───── Entries provided ─────

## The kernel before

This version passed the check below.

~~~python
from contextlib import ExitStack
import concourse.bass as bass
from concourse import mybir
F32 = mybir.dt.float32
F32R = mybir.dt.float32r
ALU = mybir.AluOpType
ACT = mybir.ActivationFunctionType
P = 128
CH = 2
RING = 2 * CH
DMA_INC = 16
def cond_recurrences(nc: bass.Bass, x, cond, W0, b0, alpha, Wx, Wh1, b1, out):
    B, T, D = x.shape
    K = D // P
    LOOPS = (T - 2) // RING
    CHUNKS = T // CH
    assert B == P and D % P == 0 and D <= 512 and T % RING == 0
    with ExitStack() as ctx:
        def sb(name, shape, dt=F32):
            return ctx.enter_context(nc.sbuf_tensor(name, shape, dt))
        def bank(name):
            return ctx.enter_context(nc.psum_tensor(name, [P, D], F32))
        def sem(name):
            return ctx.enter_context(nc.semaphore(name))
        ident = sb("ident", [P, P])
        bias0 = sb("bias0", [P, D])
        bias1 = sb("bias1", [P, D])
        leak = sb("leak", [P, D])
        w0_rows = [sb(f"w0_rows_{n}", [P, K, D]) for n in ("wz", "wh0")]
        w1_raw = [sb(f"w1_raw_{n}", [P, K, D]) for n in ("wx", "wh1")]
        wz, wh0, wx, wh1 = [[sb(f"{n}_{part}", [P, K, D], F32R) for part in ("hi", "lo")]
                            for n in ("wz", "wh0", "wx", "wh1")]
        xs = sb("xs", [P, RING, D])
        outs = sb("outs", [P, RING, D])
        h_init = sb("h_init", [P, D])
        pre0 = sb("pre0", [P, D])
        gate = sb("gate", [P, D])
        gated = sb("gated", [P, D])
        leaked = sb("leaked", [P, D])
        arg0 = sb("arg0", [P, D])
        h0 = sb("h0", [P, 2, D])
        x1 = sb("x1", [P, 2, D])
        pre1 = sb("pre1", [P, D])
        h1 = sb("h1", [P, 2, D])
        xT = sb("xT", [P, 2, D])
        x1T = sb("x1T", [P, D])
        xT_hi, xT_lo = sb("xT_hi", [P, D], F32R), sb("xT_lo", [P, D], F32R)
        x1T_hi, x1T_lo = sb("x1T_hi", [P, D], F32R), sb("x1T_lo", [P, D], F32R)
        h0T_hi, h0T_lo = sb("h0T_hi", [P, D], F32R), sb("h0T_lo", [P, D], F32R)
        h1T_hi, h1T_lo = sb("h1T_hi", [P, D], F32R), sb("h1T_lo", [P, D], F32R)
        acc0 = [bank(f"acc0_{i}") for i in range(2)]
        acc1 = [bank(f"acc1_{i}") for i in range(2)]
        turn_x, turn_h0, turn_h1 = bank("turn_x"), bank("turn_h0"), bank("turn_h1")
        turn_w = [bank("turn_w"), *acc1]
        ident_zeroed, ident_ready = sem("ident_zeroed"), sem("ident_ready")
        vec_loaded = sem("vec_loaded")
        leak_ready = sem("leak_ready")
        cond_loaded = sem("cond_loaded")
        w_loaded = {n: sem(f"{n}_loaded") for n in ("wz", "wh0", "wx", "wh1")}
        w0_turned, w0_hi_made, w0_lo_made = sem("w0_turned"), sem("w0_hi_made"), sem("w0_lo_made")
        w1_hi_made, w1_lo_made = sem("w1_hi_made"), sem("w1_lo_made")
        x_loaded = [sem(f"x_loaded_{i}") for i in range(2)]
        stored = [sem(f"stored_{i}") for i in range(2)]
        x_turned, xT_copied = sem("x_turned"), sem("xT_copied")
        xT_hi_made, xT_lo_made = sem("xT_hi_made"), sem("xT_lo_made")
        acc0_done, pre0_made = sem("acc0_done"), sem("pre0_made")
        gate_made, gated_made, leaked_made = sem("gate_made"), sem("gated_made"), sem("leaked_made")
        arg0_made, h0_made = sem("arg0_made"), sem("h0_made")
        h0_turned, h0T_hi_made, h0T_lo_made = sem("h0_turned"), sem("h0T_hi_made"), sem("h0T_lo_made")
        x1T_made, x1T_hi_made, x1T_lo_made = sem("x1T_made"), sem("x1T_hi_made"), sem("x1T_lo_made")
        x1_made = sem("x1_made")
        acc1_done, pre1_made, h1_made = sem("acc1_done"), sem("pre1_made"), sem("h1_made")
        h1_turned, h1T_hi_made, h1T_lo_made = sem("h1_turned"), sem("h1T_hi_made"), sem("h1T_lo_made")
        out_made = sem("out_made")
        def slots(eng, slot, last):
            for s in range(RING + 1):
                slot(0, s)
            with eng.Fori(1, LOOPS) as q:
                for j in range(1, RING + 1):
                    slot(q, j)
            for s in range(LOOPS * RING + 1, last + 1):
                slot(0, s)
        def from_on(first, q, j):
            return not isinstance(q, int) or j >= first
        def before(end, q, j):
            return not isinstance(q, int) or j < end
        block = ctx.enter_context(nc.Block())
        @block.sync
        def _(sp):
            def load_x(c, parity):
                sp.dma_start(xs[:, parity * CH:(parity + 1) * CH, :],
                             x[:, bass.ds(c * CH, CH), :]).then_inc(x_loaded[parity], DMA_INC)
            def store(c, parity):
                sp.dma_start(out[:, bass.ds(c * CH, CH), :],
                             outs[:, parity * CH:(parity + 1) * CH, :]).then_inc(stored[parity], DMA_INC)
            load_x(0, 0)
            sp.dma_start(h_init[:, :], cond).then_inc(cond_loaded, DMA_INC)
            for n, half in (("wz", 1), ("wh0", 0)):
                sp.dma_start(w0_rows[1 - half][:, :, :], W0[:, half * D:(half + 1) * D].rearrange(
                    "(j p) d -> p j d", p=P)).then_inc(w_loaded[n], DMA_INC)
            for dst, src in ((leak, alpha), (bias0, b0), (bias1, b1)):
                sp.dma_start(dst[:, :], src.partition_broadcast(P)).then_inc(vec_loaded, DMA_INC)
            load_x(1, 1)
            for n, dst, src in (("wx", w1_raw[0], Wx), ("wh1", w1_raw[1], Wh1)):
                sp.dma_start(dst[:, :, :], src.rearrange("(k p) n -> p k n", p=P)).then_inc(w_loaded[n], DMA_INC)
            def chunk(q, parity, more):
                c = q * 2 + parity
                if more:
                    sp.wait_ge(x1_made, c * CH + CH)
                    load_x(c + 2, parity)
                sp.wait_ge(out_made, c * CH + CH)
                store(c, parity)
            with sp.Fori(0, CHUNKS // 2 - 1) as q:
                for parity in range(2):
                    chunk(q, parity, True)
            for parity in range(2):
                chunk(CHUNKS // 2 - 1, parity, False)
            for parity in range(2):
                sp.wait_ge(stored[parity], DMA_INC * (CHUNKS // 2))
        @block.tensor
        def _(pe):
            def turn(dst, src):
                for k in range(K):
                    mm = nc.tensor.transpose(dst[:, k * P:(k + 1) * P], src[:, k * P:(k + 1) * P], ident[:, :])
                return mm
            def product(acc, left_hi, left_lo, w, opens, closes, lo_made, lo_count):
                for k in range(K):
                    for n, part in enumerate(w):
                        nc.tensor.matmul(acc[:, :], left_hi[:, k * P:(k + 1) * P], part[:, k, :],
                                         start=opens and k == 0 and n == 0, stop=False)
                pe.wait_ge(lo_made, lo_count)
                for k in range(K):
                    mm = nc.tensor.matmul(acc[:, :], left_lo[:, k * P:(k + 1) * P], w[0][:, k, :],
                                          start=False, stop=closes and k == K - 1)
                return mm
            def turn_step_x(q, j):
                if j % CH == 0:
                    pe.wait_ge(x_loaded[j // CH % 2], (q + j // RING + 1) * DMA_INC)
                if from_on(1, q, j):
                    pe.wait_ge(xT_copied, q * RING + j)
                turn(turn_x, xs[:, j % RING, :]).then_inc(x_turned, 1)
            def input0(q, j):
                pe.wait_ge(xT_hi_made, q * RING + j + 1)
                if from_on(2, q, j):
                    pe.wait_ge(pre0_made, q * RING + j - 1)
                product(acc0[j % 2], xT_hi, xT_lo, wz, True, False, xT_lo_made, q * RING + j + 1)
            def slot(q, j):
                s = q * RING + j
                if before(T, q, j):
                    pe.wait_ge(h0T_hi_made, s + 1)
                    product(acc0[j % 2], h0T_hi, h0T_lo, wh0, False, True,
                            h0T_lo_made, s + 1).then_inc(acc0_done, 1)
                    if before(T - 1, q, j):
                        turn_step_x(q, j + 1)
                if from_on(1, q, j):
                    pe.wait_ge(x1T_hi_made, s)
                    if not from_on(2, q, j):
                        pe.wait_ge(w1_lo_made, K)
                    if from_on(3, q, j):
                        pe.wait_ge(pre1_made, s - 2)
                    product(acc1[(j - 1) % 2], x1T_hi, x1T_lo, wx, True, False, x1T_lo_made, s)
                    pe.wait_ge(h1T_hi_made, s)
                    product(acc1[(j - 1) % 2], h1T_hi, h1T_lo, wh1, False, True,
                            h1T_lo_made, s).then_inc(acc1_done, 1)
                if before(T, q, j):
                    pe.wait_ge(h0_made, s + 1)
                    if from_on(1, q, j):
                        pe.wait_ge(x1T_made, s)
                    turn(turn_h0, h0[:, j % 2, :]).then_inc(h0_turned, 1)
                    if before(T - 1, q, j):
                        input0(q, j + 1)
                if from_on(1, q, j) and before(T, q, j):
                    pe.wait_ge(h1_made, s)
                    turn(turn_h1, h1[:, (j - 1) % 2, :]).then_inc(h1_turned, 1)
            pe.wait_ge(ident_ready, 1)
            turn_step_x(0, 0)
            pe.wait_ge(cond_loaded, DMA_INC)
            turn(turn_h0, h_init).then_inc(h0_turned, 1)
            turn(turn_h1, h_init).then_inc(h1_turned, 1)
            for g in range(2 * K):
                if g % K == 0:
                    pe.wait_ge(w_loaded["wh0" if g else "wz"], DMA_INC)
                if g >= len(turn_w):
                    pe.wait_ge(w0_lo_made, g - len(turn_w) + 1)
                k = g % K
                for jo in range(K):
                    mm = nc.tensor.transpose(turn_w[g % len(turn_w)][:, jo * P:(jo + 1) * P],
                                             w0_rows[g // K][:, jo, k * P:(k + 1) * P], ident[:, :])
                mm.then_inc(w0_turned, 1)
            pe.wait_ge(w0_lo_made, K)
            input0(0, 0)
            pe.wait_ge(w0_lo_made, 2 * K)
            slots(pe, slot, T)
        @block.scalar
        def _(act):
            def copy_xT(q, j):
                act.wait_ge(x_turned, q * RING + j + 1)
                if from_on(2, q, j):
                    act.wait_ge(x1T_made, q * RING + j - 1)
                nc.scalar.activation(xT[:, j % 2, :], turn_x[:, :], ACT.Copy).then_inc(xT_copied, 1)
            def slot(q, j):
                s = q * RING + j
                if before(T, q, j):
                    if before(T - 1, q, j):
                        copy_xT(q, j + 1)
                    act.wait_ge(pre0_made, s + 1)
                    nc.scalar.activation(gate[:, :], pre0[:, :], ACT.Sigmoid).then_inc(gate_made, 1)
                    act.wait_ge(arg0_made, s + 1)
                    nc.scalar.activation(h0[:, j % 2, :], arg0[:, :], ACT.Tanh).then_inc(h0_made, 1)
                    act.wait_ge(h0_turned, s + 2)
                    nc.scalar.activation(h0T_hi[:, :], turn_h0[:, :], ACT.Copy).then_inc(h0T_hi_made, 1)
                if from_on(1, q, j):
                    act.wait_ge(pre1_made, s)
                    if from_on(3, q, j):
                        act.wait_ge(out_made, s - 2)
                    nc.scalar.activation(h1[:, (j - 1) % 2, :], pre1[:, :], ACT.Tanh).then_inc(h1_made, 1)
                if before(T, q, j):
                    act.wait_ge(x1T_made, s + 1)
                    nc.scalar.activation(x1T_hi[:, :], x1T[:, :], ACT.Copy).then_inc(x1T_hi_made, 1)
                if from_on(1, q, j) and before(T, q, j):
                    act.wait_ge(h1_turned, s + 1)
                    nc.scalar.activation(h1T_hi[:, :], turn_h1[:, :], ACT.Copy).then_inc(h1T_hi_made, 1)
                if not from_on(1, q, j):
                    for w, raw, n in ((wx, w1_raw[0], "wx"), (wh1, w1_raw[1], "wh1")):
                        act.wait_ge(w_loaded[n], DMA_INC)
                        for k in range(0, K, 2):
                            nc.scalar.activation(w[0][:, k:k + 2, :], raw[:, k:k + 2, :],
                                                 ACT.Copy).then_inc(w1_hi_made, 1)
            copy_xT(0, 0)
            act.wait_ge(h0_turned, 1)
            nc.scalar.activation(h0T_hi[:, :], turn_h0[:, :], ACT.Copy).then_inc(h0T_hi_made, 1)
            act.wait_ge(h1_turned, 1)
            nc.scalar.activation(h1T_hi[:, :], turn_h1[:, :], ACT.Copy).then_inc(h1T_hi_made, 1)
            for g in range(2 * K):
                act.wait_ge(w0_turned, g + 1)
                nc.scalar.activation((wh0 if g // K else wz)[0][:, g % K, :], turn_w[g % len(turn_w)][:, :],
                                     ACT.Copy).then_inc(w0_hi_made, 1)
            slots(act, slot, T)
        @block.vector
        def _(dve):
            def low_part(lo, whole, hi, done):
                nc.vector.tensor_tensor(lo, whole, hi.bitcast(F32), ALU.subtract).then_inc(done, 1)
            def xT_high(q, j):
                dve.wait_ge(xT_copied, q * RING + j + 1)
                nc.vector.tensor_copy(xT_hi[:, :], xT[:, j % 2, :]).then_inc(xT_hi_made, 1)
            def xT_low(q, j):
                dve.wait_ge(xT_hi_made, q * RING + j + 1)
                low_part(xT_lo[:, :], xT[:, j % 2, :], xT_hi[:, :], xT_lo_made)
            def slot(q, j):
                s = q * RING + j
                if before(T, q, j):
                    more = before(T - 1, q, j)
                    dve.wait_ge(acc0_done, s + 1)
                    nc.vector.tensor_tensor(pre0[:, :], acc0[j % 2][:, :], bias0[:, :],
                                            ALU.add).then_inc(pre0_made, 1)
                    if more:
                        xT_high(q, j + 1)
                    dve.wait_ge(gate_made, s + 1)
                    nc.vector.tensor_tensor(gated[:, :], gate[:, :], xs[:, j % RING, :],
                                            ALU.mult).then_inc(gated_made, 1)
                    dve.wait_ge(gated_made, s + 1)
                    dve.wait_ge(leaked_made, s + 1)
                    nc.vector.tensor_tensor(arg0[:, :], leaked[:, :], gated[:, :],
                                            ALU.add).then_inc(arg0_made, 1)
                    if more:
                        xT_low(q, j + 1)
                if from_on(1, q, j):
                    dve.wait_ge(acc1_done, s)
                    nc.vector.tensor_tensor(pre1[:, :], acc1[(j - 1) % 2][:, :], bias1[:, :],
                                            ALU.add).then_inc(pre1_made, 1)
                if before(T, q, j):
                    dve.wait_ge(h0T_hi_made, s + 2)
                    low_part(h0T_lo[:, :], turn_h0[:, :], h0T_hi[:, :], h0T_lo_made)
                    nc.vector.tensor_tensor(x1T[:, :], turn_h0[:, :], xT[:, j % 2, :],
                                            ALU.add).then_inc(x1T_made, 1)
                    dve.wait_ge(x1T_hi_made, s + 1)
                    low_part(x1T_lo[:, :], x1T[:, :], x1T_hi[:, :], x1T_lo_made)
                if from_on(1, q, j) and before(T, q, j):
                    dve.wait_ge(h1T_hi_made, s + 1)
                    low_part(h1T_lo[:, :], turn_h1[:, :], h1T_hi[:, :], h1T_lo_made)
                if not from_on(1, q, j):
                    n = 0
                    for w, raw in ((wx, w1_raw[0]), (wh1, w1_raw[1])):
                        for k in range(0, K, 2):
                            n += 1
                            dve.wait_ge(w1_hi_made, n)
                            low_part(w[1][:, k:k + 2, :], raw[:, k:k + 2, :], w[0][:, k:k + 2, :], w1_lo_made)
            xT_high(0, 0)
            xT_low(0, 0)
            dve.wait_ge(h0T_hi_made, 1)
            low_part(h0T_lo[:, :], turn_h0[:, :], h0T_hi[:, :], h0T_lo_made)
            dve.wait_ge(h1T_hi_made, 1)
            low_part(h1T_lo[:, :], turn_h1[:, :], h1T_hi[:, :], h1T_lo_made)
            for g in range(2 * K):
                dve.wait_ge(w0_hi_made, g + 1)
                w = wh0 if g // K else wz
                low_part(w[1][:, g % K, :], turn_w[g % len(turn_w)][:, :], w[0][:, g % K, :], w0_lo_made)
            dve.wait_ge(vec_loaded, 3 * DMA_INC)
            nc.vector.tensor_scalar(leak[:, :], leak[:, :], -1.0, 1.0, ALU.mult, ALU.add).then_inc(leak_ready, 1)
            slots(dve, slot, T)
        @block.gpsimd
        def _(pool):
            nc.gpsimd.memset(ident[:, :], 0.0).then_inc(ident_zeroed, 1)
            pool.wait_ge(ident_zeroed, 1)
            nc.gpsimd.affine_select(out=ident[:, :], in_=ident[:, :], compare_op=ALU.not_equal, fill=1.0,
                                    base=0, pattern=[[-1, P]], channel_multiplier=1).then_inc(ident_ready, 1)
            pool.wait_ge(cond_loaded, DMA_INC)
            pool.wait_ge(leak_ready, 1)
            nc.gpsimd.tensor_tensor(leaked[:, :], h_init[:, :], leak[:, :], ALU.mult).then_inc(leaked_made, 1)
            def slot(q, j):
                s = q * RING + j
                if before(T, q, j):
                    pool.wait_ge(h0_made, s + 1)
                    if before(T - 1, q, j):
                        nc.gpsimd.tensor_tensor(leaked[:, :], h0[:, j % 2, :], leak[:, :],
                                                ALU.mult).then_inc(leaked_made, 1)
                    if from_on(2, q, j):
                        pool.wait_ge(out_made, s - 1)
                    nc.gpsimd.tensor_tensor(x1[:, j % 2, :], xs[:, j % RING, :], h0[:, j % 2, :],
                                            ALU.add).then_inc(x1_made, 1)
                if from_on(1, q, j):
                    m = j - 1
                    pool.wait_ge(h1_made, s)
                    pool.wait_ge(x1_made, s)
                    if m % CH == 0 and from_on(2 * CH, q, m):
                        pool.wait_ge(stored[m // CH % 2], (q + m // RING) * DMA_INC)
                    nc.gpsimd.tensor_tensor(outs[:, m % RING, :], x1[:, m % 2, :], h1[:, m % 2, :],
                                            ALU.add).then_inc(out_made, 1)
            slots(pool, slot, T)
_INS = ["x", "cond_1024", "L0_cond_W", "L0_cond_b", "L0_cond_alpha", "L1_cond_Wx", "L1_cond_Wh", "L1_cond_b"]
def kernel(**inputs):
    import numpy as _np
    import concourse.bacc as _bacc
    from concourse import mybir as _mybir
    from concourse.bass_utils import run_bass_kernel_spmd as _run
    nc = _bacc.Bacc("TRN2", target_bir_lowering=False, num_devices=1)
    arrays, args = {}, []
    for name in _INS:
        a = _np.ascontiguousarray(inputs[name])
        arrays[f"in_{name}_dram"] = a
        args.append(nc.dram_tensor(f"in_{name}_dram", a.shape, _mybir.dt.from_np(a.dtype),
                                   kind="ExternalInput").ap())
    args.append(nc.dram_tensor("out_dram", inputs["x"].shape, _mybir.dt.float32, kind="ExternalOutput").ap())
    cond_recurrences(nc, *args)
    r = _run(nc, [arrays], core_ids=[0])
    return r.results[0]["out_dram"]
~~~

─────

What the task requires:
The answer must be a single number: the count of lines in the data that contain the word "rearrange".

Task output:
2